Data records
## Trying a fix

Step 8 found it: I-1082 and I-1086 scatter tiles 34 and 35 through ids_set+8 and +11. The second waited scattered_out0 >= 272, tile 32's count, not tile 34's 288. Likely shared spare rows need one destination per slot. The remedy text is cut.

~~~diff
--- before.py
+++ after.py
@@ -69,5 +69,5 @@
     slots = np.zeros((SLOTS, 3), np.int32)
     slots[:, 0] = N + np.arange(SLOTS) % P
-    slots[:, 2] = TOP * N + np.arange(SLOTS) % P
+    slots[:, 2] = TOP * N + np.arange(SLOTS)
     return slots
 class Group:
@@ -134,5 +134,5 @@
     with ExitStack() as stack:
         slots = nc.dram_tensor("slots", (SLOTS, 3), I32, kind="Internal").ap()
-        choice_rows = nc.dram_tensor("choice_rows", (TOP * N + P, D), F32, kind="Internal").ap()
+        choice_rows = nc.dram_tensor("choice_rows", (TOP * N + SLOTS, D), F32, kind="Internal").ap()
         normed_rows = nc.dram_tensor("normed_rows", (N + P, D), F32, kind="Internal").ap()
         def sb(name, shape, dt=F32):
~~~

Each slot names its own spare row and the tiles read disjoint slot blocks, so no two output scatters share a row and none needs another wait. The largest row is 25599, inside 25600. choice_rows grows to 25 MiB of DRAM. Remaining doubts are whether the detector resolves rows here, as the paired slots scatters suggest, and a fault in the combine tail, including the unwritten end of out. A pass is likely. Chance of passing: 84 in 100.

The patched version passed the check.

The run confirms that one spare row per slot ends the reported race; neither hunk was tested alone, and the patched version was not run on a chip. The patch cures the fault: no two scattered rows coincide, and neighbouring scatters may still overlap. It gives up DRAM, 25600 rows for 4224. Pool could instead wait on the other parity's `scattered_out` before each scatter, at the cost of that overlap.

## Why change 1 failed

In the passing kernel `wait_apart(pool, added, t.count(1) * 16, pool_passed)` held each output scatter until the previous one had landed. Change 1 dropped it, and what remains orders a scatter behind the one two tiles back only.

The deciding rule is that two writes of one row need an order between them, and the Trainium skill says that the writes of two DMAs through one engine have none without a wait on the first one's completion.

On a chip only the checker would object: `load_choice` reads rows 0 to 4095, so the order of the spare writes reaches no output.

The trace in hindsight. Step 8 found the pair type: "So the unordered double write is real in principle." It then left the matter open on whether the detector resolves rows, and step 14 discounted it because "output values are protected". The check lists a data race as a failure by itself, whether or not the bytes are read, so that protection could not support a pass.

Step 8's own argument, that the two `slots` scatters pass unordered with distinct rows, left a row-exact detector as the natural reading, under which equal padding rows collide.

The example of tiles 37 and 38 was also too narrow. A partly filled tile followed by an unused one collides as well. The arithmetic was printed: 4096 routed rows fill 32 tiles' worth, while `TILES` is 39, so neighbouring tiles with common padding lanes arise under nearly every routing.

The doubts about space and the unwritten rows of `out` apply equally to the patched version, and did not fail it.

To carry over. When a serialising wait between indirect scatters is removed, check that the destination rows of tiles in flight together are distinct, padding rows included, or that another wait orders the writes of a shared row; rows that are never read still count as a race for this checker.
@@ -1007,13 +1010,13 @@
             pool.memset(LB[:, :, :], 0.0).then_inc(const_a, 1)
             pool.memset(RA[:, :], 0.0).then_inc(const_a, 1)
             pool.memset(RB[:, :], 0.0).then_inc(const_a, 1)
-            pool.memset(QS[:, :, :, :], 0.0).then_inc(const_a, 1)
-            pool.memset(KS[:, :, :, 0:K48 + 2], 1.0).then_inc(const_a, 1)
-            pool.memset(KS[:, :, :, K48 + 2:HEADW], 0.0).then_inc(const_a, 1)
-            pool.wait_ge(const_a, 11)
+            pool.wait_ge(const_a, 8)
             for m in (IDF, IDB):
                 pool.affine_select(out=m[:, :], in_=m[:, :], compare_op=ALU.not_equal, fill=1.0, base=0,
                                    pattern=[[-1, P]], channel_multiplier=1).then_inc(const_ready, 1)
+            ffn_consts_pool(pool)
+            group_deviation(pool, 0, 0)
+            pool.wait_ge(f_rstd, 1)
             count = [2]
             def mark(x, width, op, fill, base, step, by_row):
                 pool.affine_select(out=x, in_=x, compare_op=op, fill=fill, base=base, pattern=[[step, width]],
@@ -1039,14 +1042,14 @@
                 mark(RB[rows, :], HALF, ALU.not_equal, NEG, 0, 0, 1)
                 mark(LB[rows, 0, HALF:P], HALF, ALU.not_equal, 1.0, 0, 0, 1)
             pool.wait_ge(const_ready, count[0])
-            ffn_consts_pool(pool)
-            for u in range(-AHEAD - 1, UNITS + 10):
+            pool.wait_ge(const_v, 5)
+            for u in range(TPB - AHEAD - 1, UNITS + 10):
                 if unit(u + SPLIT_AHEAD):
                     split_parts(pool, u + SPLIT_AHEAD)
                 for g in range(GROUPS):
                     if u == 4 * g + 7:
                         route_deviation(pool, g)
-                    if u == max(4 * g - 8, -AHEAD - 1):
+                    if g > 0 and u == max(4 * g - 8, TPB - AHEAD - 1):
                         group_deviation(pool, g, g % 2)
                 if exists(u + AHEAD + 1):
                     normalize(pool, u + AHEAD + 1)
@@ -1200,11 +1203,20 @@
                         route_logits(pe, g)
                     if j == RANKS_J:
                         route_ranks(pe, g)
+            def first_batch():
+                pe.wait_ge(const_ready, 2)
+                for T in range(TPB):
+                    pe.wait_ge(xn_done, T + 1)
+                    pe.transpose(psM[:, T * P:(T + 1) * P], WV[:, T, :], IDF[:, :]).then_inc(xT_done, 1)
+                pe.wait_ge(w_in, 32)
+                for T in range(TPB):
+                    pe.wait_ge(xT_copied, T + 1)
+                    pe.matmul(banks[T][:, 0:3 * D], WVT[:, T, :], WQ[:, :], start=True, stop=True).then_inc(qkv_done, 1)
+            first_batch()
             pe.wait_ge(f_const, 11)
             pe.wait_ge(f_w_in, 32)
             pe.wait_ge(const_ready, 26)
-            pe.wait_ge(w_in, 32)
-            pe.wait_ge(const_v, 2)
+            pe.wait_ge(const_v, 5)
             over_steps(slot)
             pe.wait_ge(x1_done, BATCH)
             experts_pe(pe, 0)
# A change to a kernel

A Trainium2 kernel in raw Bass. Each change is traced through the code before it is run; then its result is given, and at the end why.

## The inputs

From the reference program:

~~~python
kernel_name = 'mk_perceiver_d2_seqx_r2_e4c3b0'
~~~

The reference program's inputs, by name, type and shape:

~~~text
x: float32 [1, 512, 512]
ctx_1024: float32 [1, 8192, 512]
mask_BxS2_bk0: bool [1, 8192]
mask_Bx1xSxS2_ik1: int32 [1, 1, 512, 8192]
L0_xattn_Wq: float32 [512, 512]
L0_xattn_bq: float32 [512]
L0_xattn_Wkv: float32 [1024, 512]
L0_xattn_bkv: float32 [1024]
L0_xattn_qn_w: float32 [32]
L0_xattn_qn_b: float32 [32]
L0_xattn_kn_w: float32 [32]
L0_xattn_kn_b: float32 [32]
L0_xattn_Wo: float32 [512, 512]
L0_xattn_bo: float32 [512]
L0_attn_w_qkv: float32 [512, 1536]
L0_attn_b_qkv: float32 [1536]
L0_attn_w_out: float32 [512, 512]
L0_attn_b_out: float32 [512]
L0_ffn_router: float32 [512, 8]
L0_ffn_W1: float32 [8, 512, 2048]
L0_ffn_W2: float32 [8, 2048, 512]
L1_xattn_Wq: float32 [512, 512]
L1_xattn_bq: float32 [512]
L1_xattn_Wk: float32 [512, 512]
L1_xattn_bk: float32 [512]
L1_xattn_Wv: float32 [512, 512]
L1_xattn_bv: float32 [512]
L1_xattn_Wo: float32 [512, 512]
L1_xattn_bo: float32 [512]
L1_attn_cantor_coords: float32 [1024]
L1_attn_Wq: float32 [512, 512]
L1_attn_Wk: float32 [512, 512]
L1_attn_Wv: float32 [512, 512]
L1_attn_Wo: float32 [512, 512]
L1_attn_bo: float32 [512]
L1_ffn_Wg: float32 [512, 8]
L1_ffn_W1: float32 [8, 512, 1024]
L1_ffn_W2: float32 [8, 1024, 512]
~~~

**Your instructions:**
Only one stretch of the records above is wanted: the lines between the one holding "ctx_1024: float32 [1, 8192, 512]" and the one holding "L0_xattn_qn_w: float32 [32]", inclusive, reproduced exactly.

**Output of the exercise:**
ctx_1024: float32 [1, 8192, 512]
mask_BxS2_bk0: bool [1, 8192]
mask_Bx1xSxS2_ik1: int32 [1, 1, 512, 8192]
L0_xattn_Wq: float32 [512, 512]
L0_xattn_bq: float32 [512]
L0_xattn_Wkv: float32 [1024, 512]
L0_xattn_bkv: float32 [1024]
L0_xattn_qn_w: float32 [32]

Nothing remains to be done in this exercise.